Jamie is a first year PhD student working with Professor Matthew Davidson and ARTIS on the application of self-healing for rubber seals in the oil and gas industry.
What: IOM3 Self-Healing Elastomers Conference
Where: Institute of Materials, Minerals and Mining, London
Why: Technical Discussion Meeting on Self-Healing Elastomers
T.S. Elliot said; “The journey, not the destination matters”, but when Apple Maps is sending you the wrong way down a freezing street in London, it’s hard not to think about finishing the journey very quickly and getting into the warm. Almost as a juxtaposition to the freezing conditions outside, the IOM3 building was, thankfully, very warm. In fact, the air con had to be used during the course of the afternoon to keep everybody awake.
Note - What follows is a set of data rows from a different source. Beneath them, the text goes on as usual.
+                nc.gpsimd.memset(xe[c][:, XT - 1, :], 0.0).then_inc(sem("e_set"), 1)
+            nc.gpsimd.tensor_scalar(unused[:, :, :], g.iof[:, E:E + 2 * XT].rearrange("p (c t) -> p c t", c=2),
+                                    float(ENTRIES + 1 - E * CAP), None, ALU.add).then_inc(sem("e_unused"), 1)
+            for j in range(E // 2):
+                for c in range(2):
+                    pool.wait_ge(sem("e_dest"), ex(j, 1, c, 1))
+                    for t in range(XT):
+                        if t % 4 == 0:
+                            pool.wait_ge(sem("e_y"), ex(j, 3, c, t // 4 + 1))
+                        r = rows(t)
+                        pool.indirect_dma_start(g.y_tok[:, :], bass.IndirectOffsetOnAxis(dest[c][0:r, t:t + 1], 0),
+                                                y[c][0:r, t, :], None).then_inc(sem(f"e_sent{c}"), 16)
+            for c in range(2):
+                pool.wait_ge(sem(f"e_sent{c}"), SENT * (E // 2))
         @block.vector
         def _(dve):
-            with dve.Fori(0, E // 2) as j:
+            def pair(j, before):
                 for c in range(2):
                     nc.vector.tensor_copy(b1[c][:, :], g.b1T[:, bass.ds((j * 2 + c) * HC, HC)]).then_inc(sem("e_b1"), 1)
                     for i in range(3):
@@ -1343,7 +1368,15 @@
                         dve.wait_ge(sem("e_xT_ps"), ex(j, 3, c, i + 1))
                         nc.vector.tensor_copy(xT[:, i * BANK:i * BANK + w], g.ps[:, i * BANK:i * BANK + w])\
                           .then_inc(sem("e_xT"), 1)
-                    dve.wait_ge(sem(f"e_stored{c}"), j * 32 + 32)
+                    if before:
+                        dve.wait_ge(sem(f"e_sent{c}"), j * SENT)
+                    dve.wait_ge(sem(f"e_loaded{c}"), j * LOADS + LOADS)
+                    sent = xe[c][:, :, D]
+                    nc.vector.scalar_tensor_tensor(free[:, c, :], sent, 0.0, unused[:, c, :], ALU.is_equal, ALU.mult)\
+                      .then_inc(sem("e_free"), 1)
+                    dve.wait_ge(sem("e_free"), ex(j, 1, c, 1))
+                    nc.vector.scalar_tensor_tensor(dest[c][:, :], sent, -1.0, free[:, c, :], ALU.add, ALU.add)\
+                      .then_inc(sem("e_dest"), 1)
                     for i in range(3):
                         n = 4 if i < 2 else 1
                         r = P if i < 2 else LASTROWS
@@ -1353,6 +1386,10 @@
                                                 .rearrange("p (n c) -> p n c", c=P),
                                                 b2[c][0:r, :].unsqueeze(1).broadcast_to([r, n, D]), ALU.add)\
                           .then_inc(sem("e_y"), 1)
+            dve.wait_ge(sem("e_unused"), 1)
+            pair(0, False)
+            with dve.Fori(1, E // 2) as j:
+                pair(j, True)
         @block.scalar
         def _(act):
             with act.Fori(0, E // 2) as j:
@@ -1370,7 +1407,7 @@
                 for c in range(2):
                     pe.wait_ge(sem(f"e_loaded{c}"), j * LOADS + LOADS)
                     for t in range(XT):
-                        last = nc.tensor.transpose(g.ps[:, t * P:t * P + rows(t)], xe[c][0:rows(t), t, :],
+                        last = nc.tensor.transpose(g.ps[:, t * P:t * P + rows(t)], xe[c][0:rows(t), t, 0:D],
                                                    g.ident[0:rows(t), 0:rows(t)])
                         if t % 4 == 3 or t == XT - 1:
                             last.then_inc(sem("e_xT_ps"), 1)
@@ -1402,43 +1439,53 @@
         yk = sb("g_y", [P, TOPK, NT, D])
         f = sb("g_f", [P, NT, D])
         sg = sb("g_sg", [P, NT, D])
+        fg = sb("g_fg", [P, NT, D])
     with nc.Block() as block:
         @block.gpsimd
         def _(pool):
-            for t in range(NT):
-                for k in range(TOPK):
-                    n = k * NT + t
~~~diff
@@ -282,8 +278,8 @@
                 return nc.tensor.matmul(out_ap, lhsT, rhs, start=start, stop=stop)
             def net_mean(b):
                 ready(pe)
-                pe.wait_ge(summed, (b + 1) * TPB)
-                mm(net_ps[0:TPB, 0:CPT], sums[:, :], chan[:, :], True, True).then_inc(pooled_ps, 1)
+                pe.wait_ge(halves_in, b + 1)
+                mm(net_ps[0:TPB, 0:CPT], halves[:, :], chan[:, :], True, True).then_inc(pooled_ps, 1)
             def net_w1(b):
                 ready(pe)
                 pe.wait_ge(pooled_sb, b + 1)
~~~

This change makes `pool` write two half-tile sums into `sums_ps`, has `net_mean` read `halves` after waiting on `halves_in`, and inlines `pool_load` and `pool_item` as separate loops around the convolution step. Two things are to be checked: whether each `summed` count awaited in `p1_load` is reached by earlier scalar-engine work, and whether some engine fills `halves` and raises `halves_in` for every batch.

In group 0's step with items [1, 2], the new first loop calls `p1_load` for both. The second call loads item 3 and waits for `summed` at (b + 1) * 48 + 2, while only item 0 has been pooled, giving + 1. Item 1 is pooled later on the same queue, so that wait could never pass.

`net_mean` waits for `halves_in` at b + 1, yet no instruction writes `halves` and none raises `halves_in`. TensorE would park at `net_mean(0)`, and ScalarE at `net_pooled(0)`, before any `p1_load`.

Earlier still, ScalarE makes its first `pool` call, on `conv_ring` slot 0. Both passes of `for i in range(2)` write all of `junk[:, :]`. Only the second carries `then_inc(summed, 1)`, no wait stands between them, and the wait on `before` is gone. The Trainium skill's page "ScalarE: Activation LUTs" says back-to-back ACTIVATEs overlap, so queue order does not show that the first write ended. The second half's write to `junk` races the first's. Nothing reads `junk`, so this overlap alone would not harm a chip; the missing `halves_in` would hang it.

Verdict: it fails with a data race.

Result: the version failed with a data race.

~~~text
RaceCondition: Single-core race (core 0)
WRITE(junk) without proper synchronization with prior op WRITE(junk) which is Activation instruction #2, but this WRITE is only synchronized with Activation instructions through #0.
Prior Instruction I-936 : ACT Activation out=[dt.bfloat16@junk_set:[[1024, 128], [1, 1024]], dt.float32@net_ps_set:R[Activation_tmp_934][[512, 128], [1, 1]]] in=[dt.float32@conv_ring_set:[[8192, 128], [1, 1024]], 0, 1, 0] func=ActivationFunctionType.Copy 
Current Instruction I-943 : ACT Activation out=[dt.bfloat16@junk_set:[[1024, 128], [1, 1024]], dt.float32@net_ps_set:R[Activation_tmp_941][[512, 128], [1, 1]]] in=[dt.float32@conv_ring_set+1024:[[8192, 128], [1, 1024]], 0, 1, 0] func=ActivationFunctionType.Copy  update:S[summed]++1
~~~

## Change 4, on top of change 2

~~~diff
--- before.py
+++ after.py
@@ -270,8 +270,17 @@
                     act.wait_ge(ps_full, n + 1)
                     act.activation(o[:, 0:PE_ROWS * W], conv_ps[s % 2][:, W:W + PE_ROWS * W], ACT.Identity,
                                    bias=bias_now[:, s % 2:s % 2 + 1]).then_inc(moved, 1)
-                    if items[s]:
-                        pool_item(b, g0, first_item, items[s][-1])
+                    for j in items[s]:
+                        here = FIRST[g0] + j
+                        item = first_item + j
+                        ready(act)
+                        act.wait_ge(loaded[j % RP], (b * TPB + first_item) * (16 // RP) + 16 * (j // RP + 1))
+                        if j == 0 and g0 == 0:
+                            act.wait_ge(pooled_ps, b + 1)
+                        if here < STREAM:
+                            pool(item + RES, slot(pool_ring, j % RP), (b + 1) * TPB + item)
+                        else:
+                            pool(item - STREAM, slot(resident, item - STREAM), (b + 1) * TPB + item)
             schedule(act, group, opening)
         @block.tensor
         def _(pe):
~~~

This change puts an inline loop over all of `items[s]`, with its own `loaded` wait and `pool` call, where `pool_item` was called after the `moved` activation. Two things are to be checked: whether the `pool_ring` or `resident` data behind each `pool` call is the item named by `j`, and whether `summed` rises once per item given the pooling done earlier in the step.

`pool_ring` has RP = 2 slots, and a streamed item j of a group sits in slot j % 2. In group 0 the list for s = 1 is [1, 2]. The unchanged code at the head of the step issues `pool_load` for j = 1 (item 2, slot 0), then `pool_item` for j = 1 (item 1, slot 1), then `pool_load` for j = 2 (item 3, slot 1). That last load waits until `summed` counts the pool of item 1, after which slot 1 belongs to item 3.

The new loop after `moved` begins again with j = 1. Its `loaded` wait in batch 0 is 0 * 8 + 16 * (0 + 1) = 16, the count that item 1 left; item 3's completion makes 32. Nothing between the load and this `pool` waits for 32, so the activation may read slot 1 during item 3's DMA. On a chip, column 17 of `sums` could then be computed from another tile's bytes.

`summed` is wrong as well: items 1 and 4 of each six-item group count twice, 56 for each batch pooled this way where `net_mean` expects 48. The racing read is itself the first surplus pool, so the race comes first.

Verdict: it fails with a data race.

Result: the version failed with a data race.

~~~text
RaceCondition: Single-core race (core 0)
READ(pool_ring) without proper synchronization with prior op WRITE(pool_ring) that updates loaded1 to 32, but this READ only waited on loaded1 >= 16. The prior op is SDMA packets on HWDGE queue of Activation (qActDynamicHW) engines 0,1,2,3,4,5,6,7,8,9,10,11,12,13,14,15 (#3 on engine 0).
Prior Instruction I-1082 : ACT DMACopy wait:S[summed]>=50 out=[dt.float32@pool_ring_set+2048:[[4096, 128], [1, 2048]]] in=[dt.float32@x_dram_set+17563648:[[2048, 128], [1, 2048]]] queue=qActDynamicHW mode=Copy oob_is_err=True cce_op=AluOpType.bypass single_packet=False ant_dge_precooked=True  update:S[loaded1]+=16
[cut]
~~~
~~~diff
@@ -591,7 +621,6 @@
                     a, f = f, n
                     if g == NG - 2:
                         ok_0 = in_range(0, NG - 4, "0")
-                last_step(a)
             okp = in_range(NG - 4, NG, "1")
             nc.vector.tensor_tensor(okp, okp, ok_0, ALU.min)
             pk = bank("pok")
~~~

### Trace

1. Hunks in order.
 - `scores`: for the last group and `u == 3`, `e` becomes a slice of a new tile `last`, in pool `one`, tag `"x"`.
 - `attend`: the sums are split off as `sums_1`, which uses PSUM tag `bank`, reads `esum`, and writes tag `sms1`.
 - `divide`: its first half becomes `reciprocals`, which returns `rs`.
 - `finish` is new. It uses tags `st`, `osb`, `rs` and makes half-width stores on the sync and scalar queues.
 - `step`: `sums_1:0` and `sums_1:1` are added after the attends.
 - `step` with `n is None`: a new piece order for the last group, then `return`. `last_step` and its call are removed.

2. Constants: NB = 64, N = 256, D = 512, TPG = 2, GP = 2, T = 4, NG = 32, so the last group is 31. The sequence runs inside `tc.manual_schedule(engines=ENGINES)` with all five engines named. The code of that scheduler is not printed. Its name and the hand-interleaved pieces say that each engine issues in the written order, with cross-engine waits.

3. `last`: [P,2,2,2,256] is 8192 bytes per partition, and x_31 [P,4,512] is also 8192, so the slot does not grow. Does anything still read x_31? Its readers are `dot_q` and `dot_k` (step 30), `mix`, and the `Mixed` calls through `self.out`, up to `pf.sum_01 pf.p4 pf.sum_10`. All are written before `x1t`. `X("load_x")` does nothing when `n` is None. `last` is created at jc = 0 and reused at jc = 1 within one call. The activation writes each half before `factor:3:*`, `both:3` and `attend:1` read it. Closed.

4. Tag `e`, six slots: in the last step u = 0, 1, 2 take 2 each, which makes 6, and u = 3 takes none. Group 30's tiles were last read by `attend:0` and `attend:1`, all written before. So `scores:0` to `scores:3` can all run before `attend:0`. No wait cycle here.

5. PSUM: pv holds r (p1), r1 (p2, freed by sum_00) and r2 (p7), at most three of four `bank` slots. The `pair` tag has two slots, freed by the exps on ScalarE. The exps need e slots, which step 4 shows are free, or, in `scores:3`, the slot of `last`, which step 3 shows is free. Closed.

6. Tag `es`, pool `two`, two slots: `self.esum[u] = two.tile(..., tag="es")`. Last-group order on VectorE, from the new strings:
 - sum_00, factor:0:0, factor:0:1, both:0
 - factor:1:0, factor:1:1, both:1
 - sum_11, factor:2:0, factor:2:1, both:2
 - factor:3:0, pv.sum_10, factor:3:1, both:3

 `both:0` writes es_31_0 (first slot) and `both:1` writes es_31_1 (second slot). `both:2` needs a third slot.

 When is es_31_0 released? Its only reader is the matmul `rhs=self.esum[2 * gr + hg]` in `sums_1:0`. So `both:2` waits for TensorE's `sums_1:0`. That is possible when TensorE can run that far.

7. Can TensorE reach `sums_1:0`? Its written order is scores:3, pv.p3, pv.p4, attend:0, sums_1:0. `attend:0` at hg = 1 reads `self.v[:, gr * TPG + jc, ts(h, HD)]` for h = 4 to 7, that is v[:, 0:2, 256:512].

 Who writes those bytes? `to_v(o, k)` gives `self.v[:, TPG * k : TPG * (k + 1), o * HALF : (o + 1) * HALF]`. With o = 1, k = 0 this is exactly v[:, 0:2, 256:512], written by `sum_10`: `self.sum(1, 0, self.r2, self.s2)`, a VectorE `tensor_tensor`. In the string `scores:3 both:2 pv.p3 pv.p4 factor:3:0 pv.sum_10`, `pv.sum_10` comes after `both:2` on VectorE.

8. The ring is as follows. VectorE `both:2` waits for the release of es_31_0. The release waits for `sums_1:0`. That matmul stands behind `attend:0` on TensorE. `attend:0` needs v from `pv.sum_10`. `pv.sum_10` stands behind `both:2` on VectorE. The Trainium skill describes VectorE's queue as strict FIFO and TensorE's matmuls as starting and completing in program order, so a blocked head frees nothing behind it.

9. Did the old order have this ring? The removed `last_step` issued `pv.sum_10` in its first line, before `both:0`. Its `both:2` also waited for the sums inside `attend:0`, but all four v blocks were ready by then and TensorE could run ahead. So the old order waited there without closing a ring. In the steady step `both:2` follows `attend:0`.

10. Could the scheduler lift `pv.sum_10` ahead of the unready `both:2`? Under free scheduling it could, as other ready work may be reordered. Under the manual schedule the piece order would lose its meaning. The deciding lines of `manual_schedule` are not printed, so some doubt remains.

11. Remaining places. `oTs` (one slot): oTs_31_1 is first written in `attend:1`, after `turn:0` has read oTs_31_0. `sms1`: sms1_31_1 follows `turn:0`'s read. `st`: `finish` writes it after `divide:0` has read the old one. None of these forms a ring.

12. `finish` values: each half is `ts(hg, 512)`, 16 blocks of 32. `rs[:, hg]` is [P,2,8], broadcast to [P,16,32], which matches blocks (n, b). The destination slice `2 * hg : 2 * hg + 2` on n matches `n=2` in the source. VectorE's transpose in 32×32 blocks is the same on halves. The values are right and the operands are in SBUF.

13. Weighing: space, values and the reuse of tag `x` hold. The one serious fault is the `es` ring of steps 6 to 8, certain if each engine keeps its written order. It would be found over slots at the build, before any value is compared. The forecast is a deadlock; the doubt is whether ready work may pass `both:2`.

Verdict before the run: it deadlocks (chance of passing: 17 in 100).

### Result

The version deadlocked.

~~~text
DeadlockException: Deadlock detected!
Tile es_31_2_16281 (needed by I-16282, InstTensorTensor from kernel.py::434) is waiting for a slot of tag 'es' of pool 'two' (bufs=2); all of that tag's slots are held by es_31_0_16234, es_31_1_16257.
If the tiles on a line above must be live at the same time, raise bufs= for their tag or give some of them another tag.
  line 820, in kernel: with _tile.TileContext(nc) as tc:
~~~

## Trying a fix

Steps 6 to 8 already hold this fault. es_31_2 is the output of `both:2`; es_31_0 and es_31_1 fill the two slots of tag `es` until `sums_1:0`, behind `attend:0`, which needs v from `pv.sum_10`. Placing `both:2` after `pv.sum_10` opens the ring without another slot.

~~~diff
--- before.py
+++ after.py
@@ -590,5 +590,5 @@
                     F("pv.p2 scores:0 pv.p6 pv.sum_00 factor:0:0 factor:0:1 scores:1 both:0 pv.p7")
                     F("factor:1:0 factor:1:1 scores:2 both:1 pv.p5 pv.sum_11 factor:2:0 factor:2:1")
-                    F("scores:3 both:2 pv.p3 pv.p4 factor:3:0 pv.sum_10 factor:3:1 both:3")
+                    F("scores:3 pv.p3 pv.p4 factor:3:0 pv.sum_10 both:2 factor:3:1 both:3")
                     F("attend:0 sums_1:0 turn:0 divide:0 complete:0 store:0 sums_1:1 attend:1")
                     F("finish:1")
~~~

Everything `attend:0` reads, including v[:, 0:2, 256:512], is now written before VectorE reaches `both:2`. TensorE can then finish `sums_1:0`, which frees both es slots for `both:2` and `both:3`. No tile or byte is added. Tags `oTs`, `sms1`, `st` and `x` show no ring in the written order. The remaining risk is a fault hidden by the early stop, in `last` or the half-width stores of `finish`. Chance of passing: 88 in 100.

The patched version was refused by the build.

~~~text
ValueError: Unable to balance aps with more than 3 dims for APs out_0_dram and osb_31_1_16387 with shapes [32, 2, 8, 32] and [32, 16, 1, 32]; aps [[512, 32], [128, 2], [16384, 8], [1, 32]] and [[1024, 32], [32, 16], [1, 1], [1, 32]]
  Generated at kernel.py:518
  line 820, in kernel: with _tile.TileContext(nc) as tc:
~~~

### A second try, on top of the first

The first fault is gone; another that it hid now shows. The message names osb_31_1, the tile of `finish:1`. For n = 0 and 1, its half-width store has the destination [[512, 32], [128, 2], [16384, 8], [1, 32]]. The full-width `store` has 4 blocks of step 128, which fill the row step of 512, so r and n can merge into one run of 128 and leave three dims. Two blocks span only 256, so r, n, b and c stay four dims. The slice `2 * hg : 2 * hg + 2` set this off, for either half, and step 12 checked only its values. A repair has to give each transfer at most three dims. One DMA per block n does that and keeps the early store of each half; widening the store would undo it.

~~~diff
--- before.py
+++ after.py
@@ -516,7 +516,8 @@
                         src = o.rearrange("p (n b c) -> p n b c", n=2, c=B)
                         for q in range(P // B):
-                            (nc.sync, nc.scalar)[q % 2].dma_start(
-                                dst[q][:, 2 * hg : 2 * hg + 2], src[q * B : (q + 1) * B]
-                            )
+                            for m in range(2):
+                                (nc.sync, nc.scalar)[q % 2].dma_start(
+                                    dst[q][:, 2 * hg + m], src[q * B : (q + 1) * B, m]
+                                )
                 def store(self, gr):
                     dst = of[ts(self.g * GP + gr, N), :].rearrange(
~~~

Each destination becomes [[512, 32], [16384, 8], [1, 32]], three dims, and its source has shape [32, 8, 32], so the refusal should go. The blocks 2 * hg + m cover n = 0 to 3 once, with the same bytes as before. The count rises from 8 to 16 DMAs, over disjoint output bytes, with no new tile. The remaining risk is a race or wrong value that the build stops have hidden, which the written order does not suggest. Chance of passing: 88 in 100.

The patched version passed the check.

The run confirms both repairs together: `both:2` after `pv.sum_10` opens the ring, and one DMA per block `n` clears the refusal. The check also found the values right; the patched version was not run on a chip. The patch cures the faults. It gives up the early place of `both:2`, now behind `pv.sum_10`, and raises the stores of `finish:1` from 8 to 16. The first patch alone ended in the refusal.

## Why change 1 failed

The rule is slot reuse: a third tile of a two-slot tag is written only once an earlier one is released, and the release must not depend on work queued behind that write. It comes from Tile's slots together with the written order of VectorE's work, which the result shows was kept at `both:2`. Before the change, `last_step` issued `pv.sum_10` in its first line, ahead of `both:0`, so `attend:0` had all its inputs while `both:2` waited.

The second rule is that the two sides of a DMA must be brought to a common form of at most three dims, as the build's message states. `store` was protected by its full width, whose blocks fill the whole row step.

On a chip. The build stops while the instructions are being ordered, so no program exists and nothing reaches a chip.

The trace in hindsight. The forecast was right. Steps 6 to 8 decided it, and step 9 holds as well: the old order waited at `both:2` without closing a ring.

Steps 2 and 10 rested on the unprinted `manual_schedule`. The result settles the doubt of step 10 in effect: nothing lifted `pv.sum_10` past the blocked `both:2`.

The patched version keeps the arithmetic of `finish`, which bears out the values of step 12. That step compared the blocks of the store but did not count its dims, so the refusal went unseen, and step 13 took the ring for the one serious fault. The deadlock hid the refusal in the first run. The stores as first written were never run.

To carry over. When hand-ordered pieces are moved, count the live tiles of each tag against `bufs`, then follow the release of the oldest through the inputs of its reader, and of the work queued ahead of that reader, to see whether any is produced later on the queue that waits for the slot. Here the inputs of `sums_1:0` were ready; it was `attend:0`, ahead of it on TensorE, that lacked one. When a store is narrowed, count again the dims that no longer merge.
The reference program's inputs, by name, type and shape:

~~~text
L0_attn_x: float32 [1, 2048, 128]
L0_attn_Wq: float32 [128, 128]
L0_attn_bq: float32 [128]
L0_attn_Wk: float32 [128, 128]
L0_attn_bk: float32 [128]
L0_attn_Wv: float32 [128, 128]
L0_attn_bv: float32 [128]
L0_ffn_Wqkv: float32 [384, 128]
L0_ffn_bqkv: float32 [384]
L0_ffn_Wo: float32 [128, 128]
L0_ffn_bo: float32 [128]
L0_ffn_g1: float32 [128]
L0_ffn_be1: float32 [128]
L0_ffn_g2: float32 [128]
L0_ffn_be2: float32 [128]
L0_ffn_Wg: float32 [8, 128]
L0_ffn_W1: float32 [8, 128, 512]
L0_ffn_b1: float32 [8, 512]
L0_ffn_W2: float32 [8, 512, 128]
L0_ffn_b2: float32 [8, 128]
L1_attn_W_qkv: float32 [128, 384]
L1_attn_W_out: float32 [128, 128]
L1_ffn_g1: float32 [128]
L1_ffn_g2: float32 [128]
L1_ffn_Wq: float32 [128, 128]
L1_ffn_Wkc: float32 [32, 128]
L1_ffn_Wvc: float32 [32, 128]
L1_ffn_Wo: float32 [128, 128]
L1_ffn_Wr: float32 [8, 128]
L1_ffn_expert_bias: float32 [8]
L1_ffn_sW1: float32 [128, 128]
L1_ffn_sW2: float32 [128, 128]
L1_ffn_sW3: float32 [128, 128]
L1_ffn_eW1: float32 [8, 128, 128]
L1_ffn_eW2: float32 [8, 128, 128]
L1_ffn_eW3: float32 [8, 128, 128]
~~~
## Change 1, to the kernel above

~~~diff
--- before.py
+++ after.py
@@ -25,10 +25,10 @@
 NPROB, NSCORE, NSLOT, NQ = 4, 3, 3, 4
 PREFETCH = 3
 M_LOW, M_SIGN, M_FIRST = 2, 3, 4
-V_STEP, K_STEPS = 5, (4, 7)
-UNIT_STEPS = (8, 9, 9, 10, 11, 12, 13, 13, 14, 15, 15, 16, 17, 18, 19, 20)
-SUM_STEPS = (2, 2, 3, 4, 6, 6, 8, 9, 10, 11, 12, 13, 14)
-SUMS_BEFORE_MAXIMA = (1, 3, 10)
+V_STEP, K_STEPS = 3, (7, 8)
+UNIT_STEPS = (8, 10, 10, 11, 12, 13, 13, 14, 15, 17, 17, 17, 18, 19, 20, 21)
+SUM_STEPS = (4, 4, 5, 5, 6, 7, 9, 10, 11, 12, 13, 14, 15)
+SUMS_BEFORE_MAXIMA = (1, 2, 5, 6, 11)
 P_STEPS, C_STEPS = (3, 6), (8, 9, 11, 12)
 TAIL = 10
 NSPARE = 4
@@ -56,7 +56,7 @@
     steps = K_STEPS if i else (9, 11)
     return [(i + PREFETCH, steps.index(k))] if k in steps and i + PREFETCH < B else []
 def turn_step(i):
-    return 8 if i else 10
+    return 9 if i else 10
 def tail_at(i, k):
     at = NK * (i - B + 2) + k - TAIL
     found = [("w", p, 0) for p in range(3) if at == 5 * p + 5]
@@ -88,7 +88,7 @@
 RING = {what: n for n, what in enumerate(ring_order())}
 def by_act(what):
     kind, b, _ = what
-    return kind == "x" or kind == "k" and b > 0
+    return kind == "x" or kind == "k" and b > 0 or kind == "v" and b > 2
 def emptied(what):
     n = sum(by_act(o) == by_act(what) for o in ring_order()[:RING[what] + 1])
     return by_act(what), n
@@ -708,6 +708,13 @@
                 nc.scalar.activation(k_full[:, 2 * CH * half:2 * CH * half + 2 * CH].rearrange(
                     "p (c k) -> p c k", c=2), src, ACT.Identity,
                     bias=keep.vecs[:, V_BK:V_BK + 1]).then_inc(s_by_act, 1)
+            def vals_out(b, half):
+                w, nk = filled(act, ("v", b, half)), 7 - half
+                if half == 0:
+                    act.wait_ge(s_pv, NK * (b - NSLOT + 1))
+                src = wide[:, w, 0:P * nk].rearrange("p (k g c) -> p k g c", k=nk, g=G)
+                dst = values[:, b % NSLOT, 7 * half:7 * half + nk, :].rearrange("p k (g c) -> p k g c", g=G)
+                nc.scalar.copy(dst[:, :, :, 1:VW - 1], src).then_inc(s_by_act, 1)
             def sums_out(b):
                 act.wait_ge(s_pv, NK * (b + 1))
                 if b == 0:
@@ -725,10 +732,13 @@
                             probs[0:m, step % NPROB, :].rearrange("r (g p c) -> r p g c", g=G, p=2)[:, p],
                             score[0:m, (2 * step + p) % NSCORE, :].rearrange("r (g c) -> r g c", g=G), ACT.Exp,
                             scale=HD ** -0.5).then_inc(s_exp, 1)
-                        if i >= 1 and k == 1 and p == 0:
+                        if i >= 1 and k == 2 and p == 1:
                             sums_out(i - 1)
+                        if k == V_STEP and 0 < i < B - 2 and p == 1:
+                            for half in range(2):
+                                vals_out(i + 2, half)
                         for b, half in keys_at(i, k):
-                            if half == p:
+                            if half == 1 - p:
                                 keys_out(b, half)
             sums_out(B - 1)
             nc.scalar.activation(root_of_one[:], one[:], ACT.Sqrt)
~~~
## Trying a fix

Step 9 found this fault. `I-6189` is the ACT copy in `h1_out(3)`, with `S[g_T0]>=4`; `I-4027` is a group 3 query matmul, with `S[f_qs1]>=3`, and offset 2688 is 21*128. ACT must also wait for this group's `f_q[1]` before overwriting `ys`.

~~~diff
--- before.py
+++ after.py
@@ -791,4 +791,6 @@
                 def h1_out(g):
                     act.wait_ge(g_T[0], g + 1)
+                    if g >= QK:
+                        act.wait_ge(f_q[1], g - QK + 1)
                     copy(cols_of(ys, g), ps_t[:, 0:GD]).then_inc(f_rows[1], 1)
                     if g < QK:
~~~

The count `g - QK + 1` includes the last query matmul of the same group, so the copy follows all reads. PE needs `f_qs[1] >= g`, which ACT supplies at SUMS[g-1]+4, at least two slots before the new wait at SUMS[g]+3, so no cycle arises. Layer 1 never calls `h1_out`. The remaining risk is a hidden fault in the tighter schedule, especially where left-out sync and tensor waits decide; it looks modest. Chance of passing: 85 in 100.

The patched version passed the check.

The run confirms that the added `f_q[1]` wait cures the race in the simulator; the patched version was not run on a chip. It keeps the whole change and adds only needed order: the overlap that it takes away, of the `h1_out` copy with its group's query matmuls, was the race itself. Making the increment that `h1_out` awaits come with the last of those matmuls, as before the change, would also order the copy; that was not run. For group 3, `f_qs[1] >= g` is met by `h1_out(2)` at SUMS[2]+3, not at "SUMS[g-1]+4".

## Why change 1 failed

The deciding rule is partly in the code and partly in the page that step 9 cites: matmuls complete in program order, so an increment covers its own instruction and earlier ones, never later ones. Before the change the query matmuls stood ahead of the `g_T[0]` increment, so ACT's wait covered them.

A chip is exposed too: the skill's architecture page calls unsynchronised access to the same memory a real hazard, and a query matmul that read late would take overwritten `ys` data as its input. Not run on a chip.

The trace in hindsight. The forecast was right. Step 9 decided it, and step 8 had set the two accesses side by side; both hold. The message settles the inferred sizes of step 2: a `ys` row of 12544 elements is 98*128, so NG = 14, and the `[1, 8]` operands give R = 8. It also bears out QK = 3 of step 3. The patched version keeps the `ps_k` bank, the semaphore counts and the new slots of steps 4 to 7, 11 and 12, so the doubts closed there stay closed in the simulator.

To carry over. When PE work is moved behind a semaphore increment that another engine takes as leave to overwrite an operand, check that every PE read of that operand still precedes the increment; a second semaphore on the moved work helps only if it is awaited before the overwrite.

We arrived and were sent upstairs where we had a brief introduction before the talks got underway.
The talks plus brief summaries were as follows:
‘Self-healing supramolecular polyurethanes’ by Wayne Hayes (University of Reading) and Clive Siviour (University of Oxford) was a great talk to get started with. They gave an excellent introduction to the topic for the newbies and for those who needed a refresher and then proceeded to demonstrate their novel research. The main outcome of their research was that a crossover of the storage and loss moduli leads to the formation of healable hydrogen bonded supramolecular networks. This could lead to new biomedical applications.
‘Self-healing rubber nanocomposites’ by Aladdin Sallat, Frank Böhme, Marcus Suckow, Amit Das, Gert Heinrich (Leibniz Institute of Polymer Research Dresden). Aladdin focused on another method of self-healing with ionic clusters looking at rubber tyres to help fix small tears and improve lifetime.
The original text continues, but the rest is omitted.